Imagine for a moment that you’re a young high school student living in some charming little midwest town, for instance, Toledo, Ohio. One day, you’re called to the office of the vocational guidance counselor. You sit down at his cluttered desk as he picks up a sheaf of papers, clears his throat and says, “Well, April, I see by your name and by your admission papers that you were actually born in the month of April. Have you ever thought of pursuing a career as a dictator?”

So, is April’s vocational guidance counselor:

  1. Completely insane?
  2. A zany prankster?
  3. Using a 2011 British research report to give vocational guidance?

If you chose “c” you win a free subscription to my weekly newsletter. Here’s the back story: Using data from the latest census report, a team of British researchers from the Office for National Statistics analyzed the birth months of people in 19 different occupational categories using data from the British census. Lo and behold, they found a statistical correlation between career choice and birth month. They even linked birth month to length of life, health conditions and intelligence. Apparently, the study provoked a bit of controversy because it can no longer be found on their website, otherwise I would provide a link.
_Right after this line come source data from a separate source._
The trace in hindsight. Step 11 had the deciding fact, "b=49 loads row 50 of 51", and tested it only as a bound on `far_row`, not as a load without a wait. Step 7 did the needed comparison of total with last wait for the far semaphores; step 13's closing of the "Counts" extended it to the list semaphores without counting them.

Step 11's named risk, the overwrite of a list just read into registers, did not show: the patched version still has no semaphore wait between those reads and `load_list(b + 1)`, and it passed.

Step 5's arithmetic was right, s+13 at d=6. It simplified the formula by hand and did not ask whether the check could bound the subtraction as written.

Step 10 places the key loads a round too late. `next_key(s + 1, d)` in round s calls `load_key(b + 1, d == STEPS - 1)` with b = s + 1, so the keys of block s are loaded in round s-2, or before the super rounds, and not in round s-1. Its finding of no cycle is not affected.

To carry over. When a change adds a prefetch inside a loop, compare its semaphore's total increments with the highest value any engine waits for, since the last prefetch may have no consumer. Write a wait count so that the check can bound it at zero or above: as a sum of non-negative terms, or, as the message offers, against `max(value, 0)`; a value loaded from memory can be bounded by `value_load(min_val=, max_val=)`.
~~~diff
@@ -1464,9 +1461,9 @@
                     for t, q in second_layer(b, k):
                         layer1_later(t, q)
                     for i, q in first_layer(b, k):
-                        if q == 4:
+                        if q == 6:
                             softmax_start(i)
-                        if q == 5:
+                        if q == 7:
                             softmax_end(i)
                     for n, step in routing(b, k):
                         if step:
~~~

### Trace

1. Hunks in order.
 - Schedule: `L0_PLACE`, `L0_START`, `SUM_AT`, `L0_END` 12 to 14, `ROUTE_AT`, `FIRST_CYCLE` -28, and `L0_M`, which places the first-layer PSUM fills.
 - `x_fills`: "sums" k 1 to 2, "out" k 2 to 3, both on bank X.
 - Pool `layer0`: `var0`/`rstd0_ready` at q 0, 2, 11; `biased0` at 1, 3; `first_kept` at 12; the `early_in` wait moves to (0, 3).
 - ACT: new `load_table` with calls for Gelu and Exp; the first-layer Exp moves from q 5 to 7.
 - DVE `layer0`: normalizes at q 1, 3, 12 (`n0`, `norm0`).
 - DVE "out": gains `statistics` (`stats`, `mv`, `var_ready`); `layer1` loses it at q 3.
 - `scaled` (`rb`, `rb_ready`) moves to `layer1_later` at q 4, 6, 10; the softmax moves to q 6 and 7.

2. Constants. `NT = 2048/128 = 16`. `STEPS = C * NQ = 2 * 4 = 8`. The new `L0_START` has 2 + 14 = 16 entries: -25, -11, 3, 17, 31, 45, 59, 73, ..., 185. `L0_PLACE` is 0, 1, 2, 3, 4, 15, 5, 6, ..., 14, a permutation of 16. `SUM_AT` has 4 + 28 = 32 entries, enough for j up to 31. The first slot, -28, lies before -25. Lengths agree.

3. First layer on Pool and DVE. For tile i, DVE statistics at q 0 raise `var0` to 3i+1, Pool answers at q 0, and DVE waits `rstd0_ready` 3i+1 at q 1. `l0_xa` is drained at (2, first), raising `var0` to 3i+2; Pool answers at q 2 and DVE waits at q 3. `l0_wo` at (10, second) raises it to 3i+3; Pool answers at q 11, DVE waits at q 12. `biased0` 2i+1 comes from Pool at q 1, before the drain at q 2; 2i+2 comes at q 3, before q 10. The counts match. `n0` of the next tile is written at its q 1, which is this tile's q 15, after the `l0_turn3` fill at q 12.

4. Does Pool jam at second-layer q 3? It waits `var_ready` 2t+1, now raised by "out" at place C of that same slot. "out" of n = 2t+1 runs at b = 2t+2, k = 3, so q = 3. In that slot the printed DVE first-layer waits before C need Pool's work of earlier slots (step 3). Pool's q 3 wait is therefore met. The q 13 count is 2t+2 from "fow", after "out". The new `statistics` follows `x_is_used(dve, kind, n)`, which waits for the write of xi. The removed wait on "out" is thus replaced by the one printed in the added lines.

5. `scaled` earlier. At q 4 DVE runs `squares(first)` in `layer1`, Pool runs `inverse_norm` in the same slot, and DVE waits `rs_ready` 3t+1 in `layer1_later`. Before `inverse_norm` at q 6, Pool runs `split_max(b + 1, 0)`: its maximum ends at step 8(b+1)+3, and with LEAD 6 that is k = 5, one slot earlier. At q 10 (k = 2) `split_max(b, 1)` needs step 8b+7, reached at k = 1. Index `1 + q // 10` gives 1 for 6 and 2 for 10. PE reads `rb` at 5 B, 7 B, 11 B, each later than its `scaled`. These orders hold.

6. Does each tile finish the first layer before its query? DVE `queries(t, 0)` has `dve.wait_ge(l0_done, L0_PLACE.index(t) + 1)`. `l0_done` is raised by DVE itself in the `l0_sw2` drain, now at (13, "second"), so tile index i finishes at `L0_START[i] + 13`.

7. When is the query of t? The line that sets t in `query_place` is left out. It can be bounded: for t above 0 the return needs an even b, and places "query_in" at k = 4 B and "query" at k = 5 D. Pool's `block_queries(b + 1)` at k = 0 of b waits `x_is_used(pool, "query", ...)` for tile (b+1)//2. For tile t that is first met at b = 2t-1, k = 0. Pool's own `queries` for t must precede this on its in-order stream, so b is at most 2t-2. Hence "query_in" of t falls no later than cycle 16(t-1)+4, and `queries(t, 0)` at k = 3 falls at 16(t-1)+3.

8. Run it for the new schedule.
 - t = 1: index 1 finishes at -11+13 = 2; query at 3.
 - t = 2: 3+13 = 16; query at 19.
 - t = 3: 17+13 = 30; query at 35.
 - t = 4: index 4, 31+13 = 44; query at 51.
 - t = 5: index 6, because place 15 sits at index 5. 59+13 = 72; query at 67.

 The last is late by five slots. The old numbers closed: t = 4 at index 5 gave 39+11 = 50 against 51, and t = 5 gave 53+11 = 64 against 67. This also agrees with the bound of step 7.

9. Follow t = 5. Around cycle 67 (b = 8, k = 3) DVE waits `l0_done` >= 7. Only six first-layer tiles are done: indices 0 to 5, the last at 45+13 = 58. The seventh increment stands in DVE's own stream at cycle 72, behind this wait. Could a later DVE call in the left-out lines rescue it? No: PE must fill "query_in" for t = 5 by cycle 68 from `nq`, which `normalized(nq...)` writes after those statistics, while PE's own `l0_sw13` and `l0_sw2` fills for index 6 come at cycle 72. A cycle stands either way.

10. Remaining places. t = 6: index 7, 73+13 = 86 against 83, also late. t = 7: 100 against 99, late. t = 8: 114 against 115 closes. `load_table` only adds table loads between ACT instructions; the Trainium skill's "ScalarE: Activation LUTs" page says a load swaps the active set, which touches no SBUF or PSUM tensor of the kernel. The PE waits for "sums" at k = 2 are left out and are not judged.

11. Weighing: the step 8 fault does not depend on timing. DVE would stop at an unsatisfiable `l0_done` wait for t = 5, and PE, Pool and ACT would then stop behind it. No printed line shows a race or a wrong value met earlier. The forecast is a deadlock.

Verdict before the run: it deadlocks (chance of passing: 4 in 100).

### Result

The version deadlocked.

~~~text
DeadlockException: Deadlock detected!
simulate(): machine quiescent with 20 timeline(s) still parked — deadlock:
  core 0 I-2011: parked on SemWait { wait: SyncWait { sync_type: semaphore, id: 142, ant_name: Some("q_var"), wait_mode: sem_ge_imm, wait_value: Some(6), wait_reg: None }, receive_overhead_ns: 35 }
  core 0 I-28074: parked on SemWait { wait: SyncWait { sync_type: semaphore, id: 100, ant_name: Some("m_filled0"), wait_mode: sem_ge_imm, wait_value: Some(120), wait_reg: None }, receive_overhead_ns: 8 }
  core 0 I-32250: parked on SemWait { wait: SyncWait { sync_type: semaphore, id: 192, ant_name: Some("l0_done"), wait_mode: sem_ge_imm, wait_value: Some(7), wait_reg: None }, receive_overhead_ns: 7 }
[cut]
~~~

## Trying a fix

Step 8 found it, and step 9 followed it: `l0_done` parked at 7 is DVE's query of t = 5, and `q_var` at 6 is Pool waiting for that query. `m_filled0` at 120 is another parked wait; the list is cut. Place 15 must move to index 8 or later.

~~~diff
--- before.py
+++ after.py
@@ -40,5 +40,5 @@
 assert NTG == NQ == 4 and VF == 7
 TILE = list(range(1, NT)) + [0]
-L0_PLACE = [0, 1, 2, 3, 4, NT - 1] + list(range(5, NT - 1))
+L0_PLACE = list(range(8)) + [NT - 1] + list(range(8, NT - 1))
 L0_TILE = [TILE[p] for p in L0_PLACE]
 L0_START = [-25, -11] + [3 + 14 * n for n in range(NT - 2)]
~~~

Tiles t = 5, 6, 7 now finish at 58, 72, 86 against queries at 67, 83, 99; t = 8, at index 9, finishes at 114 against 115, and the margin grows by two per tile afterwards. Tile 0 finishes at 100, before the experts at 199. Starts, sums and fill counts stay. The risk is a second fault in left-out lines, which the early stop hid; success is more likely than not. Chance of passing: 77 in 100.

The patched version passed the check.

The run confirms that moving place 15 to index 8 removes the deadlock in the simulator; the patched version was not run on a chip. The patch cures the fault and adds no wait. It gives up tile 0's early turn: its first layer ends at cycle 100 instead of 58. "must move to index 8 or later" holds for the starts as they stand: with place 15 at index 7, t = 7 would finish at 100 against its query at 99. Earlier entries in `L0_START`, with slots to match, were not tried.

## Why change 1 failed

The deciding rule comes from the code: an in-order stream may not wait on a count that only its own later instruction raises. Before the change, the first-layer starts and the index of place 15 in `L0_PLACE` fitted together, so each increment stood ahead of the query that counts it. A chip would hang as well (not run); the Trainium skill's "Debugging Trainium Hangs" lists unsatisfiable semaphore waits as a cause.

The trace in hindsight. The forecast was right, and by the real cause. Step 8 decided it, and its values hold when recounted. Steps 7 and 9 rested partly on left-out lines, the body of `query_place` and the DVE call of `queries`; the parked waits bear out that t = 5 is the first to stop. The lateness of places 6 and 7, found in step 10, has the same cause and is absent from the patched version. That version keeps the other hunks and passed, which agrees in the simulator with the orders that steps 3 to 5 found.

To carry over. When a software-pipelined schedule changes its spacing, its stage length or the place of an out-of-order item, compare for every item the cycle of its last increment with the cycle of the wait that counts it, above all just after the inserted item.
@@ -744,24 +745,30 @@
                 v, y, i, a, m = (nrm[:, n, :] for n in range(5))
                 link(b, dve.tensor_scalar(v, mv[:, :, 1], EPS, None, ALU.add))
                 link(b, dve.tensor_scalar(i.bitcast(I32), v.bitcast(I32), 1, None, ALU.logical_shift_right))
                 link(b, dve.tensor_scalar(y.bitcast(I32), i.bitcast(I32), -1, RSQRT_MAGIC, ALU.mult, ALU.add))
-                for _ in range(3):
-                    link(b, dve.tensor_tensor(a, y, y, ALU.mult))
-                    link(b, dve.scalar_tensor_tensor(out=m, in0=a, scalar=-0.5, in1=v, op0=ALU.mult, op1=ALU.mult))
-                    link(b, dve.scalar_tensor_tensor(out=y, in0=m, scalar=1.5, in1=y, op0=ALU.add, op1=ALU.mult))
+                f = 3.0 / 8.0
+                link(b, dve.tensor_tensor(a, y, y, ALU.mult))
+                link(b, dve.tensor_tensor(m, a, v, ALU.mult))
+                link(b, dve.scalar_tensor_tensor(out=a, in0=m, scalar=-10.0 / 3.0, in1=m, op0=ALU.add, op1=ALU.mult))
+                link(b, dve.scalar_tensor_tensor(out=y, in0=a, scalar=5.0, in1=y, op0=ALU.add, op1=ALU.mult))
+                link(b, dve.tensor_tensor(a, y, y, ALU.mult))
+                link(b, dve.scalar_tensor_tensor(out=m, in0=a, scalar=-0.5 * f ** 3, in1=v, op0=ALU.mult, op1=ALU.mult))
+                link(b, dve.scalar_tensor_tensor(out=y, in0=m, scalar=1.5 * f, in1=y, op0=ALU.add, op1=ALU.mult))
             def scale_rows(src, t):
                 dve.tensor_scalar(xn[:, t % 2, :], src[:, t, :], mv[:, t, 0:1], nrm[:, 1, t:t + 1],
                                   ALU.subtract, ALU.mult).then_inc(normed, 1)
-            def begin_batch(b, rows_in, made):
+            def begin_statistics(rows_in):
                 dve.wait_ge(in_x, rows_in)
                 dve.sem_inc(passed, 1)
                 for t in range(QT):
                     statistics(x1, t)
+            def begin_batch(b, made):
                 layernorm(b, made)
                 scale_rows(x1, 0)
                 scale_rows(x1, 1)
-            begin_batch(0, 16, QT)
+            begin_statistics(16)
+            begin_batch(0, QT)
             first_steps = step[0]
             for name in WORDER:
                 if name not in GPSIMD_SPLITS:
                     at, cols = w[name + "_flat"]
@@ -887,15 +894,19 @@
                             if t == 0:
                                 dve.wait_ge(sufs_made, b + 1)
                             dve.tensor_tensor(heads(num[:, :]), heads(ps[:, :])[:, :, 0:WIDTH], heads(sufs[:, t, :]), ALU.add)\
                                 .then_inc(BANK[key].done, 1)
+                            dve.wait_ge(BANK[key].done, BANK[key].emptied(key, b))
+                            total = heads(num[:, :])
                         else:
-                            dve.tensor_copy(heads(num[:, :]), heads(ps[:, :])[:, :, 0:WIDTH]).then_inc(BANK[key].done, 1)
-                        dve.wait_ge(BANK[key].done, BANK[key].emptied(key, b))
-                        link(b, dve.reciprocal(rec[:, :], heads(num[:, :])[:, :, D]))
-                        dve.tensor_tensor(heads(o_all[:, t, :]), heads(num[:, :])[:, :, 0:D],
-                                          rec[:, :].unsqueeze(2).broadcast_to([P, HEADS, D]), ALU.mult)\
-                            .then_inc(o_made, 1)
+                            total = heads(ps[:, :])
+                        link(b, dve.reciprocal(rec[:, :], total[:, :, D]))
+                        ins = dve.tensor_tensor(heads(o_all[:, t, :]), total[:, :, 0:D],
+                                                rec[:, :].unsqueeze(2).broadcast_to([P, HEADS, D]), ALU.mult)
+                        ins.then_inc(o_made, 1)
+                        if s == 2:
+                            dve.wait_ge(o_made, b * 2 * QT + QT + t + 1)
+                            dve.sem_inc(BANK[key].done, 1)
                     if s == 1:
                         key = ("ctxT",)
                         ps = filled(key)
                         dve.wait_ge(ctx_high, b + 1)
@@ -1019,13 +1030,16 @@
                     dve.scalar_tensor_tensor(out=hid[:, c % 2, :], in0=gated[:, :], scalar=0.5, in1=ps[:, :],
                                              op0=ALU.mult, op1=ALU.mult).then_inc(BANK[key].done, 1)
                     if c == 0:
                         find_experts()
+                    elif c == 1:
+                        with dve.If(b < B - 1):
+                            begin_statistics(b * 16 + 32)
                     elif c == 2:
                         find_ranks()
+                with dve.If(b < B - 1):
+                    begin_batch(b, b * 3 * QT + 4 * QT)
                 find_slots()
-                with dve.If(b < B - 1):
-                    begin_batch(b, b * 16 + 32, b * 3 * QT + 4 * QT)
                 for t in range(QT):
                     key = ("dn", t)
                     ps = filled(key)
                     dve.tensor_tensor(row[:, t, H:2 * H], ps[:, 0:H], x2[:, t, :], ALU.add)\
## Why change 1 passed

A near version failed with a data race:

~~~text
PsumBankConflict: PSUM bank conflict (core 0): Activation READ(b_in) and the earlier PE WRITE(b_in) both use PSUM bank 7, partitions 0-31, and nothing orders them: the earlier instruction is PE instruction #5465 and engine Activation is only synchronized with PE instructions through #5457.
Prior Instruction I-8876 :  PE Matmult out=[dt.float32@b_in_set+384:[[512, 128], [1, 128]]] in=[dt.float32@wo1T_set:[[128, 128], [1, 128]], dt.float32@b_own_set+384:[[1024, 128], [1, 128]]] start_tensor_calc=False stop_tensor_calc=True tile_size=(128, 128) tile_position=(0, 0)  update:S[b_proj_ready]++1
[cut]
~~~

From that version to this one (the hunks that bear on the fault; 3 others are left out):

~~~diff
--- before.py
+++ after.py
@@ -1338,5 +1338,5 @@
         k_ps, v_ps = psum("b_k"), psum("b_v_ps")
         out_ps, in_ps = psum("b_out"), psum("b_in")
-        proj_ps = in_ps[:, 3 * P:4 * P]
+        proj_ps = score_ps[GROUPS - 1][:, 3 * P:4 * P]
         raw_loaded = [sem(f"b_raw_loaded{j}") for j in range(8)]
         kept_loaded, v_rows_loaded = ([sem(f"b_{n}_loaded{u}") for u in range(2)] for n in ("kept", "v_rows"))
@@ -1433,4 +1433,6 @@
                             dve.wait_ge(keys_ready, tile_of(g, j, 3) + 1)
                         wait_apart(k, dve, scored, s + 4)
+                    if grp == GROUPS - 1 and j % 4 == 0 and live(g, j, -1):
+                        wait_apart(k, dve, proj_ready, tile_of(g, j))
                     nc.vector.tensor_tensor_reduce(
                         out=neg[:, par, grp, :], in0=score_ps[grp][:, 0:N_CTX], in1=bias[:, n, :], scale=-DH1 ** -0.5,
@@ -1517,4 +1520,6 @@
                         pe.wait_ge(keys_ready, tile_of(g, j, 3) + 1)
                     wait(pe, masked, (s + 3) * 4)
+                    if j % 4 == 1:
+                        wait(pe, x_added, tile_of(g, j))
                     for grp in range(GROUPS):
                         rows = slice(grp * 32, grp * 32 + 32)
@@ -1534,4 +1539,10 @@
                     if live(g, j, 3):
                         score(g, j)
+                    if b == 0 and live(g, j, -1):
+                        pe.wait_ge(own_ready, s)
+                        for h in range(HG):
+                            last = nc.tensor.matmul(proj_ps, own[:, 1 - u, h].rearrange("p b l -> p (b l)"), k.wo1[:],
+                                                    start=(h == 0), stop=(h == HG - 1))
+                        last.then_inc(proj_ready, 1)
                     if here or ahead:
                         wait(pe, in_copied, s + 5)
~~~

But here is a sampling of careers and tendencies:

January: physicians and debt collectors

February: artists, traffic wardens, prone to narcolepsy

March: pilots and musicians

April: fairly even spread of professions, dictators

May: politicians

June: chief executives, Nobel peace prize winners

July: bricklayers, train drivers and artists

August: bricklayers and U.S. presidents

September: pro athletes, physicists

October: fairly even spread of professions, good longevity

November: fairly even spread of professions, as well as serial killers and schizophrenics

December: dentists and messiahs

Being born in April myself, I’m not sure how I feel about a career as a dictator. So far at least, I don’t think I’m well suited to the job, although I have frequently noticed that people don’t actually like me as much as I think they like me, which is probably a standard to a dictator. Of course, the people I really feel sorry for are born in July: bricklayer or president Or worse yet how about November: schizophrenic or serial killer? Yikes!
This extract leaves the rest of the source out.